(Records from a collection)
[Start of section]
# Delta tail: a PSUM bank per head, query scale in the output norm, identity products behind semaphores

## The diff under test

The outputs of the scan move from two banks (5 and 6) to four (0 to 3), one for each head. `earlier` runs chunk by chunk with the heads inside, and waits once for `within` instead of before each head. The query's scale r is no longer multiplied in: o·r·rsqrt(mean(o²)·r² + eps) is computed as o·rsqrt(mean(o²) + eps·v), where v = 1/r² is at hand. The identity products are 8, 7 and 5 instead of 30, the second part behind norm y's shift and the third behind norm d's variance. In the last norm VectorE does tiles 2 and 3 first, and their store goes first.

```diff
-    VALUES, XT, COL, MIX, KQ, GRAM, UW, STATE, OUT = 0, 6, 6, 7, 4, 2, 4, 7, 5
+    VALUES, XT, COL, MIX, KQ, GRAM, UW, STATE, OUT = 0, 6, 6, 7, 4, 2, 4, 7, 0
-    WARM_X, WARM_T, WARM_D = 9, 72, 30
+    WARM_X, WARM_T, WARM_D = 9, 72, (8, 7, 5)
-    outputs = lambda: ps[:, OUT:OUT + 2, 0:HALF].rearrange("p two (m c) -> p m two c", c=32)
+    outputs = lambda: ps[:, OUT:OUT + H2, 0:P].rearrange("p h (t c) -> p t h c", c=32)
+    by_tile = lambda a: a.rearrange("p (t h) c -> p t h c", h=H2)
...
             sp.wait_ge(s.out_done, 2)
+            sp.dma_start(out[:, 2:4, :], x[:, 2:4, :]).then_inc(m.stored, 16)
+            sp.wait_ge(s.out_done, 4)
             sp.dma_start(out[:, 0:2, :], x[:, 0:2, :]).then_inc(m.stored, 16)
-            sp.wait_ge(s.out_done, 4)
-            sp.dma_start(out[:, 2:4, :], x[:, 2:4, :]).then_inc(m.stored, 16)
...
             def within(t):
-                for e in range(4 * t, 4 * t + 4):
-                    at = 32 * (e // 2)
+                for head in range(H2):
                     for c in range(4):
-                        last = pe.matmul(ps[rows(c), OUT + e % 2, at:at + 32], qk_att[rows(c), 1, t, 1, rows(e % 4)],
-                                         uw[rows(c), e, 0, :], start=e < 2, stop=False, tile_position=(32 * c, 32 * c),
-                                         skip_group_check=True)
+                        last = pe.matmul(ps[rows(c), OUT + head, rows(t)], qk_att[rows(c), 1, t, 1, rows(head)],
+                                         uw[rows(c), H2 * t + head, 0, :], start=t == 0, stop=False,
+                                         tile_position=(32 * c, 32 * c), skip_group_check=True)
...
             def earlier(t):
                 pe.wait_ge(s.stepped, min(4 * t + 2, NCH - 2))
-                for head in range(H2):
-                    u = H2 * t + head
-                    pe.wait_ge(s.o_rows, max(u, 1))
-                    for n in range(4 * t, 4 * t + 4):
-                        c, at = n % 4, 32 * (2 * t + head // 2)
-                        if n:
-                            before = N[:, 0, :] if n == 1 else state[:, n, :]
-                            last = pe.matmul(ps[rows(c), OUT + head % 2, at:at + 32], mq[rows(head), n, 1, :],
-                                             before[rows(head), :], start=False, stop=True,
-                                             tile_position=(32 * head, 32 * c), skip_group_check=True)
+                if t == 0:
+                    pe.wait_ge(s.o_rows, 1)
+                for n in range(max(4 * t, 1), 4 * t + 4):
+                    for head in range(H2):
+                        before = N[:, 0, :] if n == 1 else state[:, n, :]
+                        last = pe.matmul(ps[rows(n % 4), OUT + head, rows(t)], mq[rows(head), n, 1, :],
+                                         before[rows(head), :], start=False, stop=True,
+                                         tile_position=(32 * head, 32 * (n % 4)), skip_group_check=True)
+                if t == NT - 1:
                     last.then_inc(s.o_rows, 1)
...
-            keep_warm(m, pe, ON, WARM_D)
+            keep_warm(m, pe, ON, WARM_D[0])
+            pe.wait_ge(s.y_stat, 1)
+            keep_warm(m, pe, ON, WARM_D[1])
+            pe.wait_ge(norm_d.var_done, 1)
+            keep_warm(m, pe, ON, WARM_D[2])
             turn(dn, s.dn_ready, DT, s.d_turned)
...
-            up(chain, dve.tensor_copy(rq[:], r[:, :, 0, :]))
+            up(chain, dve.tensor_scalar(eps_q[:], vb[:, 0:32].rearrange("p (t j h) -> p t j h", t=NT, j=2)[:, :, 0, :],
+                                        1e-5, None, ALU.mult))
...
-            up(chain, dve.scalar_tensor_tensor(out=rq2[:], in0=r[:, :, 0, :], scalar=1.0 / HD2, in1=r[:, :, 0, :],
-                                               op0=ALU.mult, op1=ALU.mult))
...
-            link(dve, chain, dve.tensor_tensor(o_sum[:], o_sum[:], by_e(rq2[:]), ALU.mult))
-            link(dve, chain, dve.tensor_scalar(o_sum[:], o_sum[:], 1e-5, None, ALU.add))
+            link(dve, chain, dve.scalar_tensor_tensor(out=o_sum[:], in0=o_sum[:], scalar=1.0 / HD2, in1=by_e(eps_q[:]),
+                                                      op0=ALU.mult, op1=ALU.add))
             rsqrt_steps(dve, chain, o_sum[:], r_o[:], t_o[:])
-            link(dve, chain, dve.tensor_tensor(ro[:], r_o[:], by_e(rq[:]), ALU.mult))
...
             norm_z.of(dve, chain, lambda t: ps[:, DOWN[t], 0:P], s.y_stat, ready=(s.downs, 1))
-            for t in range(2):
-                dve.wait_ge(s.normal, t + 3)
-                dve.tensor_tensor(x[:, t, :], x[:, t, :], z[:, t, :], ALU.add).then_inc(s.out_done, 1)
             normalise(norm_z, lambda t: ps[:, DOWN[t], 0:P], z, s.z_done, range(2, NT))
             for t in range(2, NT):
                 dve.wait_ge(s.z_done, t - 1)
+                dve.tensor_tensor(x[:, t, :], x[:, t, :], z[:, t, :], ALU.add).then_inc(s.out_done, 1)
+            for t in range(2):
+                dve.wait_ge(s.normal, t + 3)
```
[End of section]
> **Exercise brief**:
The answer is each line from the entries above in which the word "GRAM" occurs.

> **Your solution**:
-    VALUES, XT, COL, MIX, KQ, GRAM, UW, STATE, OUT = 0, 6, 6, 7, 4, 2, 4, 7, 5
+    VALUES, XT, COL, MIX, KQ, GRAM, UW, STATE, OUT = 0, 6, 6, 7, 4, 2, 4, 7, 0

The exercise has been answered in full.